A menina que nunca havia visto o pai pronunciar aquela palavra afastou-se silenciosamente. No entanto, apesar da bem sucedida imposição o homem ficou ali parado esperando a reação de seu corpo. Não foi preciso muito para surgirem as primeiras bolinhas e aquela coceira insuportável, parecia que estava dentro de um formigueiro. Não adiantava, ele não conseguia, ou melhor, não podia dizer a palavra “não” sem seu corpo manifestar aquela alergia.  A mulher, que já estava desesperada com a perda das tintas, gritou apavorada:

- Meu Deus, querido! Você disse? Não acredito que você disse! Eu podia resolver sozinha! E agora? O que vamos fazer?

O homem resignado na sua missão de pai, respondeu enquanto coçava-se inteiro:

- Tudo Bem, fique tranquila, só dura uma hora...Depois eu melhoro!

Aquela era a situação mais simples que podia enfrentar, pois dentro de casa podia pedir ajuda a esposa, sempre muito compreensiva, mas o problema era no trabalho e na vida social. Ele evitava entrar em confronto com as pessoas e quase sempre desviava-se de grandes decisões em grupo. Passava a vida fugindo da palavra maldita e temia cada vez que alguém se direcionava a ele com cara de quem iria pedir alguma coisa. O homem que não podia dizer “não” foi ficando cada vez mais isolado, tinha medo que descobrissem a sua fragilidade e se aproveitassem ainda mais de sua doença. Perdeu muito dinheiro emprestando para qualquer um que pedisse, teve que assistir a milhões de formaturas, assistiu muitas horas de gravações de festas de aniversários dos vizinhos, comeu milhares de pizzas de atum muito embora detestasse atum e pizza. Ele realmente fazia tudo para não passar por aquilo e assim tornou-se a alegria dos vendedores, dos pedintes; só de seguros de vida já havia feito nove, além de muitos celulares, centenas de cartões de crédito, milhares de assinaturas de revistas, jornais e tudo que aparecia na sua frente.   Enfim, sua vida era o próprio inferno, até que um dia pensou em enfrentar toda aquela dor e coceira insuportável. Morreria de alergia ou sobreviveria aos nãos que sairiam de sua boca. Então saiu de casa disposto a combater a estranha doença de uma tacada só; para isso muniu-se de toda coragem do mundo, havia finalmente decidido que a partir daquele dia diria quantos nãos fossem necessários, custasse o que custasse.
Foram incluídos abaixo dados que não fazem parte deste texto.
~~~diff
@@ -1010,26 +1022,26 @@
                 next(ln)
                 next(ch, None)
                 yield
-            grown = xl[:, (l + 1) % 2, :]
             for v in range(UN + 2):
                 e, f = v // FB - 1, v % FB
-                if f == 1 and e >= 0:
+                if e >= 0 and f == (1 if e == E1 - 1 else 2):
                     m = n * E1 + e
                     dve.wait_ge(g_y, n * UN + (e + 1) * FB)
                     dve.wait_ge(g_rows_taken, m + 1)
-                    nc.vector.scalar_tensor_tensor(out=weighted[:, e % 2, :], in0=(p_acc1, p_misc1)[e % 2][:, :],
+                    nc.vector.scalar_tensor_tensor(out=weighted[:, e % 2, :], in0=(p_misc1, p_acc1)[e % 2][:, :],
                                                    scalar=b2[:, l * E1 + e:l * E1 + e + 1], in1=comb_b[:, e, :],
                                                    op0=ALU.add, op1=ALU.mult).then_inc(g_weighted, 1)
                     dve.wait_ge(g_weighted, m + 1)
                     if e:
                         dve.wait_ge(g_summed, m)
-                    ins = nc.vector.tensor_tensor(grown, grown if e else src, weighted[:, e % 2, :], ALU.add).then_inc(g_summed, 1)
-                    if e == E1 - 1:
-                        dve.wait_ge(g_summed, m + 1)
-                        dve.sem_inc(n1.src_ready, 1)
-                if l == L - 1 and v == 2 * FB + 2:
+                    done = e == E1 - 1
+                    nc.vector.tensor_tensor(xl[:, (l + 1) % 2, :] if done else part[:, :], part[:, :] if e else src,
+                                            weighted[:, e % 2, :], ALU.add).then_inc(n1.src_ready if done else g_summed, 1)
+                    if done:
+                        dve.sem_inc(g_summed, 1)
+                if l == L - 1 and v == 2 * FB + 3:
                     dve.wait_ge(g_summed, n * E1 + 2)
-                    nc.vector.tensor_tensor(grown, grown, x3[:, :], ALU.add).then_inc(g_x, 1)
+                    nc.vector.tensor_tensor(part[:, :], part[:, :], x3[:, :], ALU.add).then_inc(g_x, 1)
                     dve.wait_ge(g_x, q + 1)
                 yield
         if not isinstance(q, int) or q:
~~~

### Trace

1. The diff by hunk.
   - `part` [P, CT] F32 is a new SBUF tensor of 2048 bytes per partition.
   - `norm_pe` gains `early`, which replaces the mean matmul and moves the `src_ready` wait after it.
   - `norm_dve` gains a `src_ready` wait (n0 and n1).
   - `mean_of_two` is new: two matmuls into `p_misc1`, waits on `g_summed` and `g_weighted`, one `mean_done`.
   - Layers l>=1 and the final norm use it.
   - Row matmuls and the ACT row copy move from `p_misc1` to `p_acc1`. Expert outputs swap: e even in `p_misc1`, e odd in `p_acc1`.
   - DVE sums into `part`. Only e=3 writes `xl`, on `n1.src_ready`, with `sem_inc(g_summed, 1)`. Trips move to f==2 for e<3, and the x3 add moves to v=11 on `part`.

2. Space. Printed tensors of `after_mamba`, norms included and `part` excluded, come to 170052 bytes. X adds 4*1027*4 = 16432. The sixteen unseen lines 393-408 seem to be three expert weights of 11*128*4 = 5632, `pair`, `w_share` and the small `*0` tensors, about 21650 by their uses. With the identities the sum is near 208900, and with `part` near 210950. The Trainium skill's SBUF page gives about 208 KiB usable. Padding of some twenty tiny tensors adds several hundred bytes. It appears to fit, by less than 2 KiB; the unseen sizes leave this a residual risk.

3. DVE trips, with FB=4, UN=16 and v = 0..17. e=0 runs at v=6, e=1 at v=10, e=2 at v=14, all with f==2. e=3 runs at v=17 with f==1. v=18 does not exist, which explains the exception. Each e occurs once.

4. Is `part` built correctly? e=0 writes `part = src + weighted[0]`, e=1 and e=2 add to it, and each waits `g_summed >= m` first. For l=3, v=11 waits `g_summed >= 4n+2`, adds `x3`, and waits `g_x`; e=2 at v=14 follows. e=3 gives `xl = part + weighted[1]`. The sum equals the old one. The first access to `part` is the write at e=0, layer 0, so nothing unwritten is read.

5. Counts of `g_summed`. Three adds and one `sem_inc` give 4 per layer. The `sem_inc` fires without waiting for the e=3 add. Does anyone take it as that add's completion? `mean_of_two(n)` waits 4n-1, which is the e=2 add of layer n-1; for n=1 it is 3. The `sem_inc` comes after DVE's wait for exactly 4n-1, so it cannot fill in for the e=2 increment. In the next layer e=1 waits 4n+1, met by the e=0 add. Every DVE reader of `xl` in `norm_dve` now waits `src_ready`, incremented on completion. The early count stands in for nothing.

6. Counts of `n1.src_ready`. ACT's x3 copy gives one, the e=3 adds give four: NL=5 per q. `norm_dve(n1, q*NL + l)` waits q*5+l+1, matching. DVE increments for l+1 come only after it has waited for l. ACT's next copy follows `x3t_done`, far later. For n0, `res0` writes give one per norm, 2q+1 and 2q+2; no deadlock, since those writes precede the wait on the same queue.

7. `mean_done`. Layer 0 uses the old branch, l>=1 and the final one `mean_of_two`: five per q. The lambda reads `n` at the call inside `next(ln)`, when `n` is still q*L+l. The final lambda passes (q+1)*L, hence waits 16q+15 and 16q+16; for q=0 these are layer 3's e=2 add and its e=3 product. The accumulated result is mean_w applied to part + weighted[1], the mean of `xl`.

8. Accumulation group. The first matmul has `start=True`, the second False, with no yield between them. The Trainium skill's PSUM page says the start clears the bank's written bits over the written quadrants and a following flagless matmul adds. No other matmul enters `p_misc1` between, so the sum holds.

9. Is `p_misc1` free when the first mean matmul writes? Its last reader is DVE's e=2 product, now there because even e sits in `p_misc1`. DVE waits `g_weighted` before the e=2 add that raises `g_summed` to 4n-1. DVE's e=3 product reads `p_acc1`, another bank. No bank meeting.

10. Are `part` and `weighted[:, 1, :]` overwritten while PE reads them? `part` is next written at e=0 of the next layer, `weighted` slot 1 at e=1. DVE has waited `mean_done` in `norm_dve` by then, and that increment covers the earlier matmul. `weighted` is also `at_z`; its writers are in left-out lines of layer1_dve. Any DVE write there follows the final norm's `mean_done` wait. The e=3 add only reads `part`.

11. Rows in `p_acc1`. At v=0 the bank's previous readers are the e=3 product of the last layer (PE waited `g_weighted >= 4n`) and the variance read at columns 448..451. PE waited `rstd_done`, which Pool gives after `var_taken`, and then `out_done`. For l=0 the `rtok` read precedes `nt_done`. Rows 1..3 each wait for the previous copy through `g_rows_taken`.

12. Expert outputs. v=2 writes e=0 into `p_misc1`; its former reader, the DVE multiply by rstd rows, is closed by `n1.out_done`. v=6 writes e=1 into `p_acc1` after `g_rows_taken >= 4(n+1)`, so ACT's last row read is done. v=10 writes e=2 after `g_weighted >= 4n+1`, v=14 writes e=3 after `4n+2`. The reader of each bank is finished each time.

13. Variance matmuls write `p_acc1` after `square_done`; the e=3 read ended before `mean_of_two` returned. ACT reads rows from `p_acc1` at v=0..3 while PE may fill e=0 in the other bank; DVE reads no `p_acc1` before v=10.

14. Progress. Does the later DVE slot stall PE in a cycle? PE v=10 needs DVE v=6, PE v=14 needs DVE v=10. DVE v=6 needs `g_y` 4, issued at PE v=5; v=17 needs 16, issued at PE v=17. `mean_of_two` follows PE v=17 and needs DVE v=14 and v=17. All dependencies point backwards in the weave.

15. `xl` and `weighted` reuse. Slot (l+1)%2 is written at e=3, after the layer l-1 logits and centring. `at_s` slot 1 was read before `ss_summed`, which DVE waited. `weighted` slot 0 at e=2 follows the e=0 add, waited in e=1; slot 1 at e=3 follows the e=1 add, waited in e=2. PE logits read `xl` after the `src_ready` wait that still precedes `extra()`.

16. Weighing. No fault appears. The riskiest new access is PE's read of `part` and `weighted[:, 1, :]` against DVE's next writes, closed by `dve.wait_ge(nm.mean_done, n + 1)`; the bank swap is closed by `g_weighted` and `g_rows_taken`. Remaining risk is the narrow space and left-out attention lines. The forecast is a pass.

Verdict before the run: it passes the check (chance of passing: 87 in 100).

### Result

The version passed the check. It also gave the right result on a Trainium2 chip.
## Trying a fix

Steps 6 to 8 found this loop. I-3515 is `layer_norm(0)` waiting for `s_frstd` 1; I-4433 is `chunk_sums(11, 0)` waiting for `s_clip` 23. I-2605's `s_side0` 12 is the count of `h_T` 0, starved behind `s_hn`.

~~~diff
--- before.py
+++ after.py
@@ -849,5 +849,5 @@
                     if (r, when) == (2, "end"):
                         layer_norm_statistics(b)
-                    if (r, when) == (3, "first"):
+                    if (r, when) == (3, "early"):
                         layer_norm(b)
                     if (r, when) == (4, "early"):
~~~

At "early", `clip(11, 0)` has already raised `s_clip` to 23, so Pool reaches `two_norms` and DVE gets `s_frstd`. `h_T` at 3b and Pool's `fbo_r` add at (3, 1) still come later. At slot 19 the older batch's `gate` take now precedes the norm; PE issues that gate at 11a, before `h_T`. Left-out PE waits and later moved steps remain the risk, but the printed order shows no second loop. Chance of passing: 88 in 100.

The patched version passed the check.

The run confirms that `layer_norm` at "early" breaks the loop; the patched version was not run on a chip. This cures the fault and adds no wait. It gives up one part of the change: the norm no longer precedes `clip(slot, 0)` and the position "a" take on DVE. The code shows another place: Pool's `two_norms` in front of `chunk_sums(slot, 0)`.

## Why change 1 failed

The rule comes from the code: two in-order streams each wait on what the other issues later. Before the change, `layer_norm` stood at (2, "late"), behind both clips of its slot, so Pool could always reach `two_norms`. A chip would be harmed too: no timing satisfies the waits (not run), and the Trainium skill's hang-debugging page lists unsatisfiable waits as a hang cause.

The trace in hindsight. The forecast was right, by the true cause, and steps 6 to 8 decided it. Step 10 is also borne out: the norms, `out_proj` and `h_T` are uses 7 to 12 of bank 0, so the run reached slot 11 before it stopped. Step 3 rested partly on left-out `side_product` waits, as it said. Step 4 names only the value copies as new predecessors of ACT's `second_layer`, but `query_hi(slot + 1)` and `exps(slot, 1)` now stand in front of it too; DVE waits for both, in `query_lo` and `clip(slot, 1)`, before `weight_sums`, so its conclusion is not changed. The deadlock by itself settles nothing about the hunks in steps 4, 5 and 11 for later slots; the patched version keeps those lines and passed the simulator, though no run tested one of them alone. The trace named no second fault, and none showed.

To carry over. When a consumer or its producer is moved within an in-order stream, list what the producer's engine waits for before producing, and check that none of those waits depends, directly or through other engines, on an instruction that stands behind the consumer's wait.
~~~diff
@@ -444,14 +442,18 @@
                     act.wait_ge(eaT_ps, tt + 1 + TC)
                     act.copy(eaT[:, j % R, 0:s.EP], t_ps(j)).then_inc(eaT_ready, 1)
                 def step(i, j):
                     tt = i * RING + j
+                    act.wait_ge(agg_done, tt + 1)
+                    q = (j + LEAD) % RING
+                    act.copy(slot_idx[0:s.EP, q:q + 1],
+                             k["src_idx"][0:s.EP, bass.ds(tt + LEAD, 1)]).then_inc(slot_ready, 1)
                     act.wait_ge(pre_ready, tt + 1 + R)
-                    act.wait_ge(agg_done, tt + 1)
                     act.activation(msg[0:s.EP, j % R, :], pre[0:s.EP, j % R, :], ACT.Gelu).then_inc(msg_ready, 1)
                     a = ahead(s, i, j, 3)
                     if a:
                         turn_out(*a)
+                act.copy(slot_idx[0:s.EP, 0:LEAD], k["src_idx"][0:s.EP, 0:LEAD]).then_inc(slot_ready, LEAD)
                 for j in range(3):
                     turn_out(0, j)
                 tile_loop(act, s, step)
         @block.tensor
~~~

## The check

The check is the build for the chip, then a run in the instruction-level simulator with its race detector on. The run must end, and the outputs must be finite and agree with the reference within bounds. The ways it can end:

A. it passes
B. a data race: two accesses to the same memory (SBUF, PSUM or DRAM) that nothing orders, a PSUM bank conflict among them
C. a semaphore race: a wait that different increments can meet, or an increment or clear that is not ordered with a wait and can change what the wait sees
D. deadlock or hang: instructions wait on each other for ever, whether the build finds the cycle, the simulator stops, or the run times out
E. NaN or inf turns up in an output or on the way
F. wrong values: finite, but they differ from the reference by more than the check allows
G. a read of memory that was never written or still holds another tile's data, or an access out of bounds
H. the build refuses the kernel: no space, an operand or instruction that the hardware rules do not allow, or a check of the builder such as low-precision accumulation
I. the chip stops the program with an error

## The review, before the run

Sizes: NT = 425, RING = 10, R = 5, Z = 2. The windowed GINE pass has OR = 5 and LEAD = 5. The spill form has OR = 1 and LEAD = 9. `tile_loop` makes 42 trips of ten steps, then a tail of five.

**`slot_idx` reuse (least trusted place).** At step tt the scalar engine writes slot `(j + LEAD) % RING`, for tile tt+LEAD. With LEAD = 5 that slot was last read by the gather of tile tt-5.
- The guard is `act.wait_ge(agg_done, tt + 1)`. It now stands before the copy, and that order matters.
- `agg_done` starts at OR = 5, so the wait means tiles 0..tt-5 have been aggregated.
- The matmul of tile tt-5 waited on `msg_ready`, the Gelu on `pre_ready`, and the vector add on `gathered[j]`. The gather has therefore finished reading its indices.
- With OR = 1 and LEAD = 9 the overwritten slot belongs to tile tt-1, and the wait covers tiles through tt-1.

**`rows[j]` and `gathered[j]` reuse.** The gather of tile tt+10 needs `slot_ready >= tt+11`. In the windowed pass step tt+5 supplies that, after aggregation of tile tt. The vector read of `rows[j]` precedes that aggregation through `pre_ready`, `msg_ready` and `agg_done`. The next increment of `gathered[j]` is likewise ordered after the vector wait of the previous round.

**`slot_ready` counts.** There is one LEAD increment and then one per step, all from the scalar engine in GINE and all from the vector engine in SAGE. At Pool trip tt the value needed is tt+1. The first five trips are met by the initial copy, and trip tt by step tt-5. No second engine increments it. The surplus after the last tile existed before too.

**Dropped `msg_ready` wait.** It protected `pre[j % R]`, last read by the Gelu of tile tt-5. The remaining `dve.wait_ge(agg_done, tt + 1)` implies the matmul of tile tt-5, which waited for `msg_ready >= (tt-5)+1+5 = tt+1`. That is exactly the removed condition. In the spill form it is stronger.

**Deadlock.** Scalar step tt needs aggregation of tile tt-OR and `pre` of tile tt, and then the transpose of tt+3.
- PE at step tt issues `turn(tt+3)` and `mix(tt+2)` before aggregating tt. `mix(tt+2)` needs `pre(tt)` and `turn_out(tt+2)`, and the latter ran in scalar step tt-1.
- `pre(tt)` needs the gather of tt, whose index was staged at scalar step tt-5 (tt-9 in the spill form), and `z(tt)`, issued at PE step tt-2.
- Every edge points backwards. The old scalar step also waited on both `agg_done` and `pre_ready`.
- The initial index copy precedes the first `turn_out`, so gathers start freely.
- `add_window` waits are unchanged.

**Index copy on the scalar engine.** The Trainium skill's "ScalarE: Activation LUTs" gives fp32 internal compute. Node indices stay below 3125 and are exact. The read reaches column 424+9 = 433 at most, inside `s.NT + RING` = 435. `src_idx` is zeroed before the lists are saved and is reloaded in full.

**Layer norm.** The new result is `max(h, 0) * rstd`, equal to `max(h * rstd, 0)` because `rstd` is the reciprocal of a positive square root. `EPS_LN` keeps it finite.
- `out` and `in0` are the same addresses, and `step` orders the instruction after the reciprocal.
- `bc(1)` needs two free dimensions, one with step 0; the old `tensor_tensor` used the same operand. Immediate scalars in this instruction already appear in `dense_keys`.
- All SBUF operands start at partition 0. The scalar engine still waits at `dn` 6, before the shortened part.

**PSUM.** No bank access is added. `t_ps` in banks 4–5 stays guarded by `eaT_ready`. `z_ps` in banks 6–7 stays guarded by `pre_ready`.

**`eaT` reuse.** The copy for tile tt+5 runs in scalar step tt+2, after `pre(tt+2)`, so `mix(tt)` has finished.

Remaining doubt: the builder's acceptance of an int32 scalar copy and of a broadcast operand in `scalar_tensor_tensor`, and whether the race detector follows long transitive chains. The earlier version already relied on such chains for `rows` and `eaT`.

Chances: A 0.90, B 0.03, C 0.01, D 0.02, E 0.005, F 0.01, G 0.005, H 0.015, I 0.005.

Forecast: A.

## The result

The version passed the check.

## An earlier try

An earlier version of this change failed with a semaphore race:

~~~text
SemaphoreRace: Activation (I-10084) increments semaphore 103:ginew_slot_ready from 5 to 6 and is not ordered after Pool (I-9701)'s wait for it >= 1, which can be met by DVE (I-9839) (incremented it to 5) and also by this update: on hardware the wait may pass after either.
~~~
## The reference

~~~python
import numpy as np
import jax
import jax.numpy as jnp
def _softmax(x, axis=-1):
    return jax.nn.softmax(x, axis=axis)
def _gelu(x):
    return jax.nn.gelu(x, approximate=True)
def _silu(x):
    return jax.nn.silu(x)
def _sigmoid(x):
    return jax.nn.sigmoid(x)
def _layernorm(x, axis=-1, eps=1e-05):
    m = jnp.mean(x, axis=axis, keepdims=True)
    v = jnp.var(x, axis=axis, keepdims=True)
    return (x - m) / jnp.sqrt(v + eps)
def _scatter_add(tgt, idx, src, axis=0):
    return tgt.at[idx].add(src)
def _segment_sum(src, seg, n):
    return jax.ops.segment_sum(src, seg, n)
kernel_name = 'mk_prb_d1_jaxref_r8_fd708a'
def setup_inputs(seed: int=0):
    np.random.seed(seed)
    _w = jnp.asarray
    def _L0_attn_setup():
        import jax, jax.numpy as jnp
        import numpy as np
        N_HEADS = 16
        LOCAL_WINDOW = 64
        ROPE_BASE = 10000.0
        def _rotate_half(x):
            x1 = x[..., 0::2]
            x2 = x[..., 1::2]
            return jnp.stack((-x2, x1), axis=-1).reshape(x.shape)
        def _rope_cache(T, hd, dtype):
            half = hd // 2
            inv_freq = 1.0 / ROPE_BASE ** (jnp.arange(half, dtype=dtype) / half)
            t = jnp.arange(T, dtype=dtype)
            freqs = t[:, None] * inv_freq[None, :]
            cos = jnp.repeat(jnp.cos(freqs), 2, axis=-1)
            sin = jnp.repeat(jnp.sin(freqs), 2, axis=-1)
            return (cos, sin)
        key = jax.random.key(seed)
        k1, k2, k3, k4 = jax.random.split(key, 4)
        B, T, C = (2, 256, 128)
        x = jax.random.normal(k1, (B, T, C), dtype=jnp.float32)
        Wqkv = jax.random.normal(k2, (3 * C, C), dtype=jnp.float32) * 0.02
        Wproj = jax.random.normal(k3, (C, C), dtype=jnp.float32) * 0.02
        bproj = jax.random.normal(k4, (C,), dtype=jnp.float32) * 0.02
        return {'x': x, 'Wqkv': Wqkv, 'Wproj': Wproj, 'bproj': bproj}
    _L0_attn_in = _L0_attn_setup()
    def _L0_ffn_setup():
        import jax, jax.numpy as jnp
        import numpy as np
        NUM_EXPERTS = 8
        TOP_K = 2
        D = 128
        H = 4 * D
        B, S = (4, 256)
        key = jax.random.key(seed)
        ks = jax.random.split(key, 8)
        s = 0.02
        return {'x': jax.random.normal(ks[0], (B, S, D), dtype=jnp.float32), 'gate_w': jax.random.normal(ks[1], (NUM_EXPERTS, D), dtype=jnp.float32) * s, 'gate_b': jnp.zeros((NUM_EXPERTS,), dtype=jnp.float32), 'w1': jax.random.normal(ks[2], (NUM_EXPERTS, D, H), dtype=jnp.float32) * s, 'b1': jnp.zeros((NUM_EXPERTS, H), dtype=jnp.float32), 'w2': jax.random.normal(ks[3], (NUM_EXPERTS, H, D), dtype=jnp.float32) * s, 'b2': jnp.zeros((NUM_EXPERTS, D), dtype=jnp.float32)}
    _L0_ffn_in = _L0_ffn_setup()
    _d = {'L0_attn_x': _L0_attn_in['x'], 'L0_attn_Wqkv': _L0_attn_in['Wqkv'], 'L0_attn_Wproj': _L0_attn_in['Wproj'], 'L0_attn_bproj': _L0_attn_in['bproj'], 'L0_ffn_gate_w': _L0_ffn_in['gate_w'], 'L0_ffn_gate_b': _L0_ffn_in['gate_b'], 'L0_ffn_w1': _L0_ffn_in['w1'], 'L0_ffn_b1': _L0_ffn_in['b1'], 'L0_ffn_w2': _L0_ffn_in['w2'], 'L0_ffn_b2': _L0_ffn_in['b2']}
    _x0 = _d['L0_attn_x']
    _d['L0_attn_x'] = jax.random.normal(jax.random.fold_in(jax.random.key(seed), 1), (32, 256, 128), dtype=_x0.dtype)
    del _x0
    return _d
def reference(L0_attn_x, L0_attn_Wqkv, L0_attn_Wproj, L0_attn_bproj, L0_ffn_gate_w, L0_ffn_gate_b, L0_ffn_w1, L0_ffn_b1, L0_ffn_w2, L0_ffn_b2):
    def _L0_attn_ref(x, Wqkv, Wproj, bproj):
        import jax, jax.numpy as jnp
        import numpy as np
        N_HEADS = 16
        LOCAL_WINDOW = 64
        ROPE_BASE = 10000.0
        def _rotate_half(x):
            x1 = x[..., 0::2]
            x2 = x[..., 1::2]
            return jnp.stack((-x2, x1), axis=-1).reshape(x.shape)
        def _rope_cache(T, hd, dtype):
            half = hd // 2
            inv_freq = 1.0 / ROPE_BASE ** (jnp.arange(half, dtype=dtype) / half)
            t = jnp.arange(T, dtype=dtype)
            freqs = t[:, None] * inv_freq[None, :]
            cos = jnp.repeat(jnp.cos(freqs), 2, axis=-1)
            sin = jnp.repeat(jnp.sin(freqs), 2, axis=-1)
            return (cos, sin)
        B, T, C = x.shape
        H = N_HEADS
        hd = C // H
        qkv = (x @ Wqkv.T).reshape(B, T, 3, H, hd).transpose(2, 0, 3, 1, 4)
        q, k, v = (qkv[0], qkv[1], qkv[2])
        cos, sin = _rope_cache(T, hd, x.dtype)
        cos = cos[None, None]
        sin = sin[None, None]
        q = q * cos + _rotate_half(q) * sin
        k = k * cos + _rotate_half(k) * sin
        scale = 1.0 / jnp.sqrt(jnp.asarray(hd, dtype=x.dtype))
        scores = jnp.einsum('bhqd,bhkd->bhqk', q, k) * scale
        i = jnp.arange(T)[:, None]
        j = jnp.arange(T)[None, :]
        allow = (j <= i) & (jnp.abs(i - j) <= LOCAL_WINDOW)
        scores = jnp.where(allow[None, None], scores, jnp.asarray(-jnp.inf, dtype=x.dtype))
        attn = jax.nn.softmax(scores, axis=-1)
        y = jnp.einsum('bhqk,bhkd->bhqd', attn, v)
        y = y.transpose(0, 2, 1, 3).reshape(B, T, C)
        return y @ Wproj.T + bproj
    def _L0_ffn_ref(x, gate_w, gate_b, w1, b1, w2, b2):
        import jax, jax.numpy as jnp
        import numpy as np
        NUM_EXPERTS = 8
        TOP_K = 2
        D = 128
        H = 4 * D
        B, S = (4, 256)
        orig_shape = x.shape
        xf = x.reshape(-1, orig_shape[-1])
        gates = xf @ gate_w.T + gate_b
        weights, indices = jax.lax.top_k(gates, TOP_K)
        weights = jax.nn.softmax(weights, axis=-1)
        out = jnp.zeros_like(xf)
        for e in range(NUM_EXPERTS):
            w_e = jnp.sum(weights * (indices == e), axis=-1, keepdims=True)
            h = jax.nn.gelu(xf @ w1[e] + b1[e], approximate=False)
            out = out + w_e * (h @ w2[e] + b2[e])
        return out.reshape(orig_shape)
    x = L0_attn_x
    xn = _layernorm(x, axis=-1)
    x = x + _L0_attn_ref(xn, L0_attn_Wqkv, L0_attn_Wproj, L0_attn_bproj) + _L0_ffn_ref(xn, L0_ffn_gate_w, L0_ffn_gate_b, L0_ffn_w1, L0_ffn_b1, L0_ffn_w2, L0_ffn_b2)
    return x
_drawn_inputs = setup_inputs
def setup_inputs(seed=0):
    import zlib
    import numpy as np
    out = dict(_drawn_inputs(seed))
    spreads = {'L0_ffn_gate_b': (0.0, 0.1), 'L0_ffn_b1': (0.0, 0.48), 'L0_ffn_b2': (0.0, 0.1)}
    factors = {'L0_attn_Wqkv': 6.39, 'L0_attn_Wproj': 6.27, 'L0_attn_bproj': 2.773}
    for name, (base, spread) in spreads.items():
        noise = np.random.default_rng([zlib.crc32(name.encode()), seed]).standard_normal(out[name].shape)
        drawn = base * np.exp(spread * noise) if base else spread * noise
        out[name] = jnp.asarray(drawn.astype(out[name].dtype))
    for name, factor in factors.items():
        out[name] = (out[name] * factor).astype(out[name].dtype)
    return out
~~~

Fechou a porta de casa e pensou:

- Vamos, Antônio, vamos enfrentar o seu calvário.

Então entrou no elevador e a vizinha perguntou:

- Bom dia, seu Antônio. Eu queria justamente falar com o Sr. sabe que temos família no interior , não é? Pois nessa semana temos que viajar, para ver minha mãe que está muito doente. O Sr. poderia ficar cuidando do Tedi, o nosso cachorrinho?

Antônio, respirou fundo e abriu a boca para dizer a palavra, esfregou o suor que lhe escorria da testa, ajeitou a gravata que já incomodava no pescoço sensibilizado pelas pequenas bolinhas que restaram do último não que pronunciara há dois meses... Pigarreou, olhou o relógio e finalmente falou:

- Claro, dona Matilde. A Clarinha vai adorar.

Lá se foi Antônio, livre da sua alergia à própria vontade!